YOUR OBJECTIVE: The only thing to report is how many lines of the data contain the word "GpSimd".

Saved entries
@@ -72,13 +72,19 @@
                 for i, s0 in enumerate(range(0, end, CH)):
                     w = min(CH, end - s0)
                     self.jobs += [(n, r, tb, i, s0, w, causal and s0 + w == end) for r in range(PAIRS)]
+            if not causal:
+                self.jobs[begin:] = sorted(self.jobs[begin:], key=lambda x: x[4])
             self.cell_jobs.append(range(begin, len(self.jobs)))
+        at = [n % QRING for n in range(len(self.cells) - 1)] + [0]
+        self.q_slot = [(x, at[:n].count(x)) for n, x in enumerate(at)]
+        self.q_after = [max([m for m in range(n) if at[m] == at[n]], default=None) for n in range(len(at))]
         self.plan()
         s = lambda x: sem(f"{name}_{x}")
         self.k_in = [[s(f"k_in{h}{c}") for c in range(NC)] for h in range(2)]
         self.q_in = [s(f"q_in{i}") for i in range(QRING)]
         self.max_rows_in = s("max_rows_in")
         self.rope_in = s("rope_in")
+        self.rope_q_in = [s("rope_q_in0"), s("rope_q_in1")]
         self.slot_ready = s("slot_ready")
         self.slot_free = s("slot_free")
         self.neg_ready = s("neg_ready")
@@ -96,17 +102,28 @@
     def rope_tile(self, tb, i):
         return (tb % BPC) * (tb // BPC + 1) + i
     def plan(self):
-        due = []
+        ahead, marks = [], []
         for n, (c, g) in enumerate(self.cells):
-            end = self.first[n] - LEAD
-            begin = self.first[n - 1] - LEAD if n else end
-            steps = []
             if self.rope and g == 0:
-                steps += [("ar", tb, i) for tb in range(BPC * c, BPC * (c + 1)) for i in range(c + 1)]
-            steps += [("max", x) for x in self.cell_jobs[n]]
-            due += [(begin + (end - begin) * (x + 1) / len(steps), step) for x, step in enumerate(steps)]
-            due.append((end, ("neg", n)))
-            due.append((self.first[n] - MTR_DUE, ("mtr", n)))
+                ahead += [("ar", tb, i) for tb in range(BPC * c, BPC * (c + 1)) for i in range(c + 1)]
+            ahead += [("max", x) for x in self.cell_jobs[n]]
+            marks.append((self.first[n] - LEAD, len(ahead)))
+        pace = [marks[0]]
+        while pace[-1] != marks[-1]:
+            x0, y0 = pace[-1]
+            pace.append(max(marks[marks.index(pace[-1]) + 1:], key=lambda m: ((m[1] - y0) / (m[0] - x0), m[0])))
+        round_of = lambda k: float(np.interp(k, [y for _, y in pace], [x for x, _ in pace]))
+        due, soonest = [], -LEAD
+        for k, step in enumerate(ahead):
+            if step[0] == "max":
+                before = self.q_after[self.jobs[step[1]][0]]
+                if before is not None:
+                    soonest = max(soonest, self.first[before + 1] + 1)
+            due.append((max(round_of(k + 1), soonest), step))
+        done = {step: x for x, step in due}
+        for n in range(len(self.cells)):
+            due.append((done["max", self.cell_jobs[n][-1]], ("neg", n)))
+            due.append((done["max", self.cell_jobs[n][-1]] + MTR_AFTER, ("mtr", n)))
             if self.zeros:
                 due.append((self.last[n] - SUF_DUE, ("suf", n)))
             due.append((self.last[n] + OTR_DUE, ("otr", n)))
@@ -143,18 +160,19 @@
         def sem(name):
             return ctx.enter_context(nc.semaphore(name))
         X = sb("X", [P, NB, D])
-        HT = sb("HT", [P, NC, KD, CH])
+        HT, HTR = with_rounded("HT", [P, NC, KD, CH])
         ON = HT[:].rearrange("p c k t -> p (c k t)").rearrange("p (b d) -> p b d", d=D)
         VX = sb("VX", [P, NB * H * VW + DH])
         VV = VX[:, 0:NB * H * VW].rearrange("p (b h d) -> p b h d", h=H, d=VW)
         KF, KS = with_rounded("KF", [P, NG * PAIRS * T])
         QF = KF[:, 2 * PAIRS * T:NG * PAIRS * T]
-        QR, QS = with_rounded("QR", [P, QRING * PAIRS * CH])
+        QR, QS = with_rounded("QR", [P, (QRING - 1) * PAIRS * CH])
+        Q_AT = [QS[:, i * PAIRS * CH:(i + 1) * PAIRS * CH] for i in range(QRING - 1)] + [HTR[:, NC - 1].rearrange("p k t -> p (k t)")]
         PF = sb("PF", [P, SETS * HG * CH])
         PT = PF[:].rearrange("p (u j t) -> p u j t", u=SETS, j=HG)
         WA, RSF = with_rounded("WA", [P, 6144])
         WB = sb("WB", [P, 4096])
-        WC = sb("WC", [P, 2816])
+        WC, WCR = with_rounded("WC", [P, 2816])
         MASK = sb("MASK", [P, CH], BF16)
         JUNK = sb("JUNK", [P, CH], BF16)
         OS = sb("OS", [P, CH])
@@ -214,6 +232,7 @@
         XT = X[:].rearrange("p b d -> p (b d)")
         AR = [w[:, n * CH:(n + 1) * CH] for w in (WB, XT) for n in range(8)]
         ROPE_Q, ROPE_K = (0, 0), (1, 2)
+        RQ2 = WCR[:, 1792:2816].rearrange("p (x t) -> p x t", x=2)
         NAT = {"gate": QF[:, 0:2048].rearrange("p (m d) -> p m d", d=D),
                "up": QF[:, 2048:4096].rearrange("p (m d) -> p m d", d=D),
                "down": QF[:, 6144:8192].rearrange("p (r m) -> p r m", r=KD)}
---
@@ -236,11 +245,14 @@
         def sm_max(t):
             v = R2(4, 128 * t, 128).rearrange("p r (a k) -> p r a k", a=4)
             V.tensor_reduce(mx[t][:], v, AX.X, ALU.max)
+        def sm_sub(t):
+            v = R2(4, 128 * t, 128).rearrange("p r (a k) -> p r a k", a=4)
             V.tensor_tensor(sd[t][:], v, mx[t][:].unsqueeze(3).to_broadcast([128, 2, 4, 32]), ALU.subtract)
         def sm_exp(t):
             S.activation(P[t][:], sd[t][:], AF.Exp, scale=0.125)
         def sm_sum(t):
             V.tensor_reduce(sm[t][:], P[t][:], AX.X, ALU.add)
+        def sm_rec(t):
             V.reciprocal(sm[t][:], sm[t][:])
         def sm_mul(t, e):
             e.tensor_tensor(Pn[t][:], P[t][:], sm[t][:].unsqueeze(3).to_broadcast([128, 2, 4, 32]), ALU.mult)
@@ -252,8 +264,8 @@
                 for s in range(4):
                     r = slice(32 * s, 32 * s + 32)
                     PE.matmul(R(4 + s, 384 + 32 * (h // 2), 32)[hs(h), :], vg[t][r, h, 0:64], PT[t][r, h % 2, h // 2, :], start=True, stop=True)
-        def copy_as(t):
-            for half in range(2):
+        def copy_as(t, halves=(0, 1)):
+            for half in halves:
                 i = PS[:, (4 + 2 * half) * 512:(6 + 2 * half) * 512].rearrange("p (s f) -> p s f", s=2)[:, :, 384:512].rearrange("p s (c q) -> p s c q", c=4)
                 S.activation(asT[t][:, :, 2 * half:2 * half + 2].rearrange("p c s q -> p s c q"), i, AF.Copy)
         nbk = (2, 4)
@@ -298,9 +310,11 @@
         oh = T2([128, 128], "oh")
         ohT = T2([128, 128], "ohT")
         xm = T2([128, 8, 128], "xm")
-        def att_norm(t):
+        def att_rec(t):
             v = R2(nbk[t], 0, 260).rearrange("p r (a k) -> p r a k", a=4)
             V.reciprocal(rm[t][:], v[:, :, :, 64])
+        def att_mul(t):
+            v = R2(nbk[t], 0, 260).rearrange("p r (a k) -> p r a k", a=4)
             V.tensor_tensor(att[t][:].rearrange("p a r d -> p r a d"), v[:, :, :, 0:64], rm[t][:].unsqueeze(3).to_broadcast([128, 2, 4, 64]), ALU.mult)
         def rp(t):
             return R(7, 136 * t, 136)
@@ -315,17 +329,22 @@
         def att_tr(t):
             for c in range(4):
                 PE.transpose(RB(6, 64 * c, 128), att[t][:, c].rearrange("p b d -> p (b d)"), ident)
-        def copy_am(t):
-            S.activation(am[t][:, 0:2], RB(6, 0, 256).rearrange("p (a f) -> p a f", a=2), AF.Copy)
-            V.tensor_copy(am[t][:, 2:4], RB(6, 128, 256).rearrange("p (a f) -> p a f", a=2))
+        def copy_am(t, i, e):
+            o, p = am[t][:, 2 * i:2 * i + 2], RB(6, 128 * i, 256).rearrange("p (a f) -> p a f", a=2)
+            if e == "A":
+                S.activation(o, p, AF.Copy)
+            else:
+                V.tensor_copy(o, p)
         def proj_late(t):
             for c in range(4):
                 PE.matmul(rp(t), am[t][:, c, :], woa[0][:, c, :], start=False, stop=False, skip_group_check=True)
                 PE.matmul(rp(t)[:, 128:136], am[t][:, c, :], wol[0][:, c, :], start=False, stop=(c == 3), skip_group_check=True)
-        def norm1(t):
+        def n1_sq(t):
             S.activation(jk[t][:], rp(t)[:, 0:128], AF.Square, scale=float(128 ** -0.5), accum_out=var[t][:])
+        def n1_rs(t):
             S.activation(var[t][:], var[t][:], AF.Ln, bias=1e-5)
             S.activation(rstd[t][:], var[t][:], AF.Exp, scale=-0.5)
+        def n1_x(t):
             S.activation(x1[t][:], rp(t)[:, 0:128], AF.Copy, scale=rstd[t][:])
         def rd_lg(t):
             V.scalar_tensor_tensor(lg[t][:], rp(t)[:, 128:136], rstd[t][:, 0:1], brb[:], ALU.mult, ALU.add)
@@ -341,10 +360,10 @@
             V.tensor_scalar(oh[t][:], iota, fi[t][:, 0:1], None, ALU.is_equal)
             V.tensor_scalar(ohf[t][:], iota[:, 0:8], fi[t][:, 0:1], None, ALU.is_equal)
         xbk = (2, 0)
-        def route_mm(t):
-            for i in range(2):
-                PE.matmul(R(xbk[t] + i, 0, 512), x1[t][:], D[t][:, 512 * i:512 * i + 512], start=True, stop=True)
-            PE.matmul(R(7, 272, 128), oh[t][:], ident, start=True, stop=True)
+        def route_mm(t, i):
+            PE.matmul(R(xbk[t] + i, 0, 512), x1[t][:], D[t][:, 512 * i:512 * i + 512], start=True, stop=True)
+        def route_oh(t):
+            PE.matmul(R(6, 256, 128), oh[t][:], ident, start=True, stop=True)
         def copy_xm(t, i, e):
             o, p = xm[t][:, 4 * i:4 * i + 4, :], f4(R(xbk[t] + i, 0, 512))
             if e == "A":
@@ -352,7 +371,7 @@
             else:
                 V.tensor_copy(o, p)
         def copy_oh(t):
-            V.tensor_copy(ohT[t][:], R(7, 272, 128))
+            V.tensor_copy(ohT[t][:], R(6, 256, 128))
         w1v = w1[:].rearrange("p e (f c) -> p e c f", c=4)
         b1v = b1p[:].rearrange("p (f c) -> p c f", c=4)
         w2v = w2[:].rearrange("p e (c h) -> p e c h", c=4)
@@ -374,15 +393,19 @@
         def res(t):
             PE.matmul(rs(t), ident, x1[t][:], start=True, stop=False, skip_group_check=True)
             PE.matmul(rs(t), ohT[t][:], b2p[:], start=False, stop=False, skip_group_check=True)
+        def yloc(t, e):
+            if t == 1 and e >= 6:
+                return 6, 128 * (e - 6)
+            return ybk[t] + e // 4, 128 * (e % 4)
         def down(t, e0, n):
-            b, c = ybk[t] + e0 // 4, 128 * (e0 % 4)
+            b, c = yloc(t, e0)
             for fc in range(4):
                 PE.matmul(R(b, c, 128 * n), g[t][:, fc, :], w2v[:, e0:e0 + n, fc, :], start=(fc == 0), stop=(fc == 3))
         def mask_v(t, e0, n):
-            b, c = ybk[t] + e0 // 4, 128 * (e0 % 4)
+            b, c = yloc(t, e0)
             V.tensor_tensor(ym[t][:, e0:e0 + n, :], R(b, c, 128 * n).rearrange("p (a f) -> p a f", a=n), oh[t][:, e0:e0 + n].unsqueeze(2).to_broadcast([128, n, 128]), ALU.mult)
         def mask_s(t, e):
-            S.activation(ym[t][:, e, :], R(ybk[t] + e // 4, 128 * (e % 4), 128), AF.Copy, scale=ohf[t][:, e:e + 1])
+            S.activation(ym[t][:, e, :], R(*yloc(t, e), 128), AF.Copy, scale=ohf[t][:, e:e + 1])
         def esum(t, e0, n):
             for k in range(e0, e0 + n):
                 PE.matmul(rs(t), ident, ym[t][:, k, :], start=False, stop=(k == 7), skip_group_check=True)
* * *
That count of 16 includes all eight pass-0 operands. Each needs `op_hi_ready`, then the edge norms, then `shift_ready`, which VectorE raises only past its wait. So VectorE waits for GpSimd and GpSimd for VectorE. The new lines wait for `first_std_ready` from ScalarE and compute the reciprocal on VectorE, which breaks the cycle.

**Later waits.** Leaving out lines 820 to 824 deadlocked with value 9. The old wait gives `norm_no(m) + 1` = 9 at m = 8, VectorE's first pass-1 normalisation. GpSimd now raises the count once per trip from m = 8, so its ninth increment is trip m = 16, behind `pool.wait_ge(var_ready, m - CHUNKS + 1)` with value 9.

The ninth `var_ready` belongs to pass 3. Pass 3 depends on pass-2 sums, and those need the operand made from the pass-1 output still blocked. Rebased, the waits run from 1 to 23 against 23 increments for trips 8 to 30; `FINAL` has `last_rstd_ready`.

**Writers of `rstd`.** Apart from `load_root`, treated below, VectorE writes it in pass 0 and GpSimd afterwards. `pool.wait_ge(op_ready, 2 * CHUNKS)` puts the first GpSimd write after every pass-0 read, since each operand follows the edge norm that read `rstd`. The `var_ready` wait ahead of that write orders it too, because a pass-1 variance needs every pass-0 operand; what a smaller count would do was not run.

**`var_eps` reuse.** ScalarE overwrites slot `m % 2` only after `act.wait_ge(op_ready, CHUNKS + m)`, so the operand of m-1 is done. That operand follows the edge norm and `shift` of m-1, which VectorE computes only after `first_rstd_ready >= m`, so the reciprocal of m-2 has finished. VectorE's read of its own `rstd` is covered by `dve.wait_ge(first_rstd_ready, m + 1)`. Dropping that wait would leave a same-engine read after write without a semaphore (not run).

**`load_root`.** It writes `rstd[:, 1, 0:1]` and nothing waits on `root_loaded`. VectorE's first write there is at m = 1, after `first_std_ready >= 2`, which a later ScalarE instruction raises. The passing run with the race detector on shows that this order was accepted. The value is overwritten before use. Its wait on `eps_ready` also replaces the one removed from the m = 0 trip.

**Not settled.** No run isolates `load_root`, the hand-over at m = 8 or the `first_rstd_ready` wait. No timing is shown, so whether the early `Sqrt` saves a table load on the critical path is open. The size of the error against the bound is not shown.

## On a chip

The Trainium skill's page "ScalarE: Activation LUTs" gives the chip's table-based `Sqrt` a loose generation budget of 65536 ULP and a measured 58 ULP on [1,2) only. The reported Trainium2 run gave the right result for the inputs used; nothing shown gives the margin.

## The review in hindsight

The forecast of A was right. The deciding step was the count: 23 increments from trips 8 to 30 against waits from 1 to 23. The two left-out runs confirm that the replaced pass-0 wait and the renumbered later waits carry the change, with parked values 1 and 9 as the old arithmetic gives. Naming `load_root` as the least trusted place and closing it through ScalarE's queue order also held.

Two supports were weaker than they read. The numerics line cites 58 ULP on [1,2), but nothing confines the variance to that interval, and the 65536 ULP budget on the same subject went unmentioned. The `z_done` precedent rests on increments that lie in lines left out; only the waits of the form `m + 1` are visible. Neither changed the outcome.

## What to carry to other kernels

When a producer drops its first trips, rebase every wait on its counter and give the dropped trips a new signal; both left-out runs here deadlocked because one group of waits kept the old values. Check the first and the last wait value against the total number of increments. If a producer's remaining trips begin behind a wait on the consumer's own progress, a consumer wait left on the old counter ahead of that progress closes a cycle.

FINISHED TASK: 3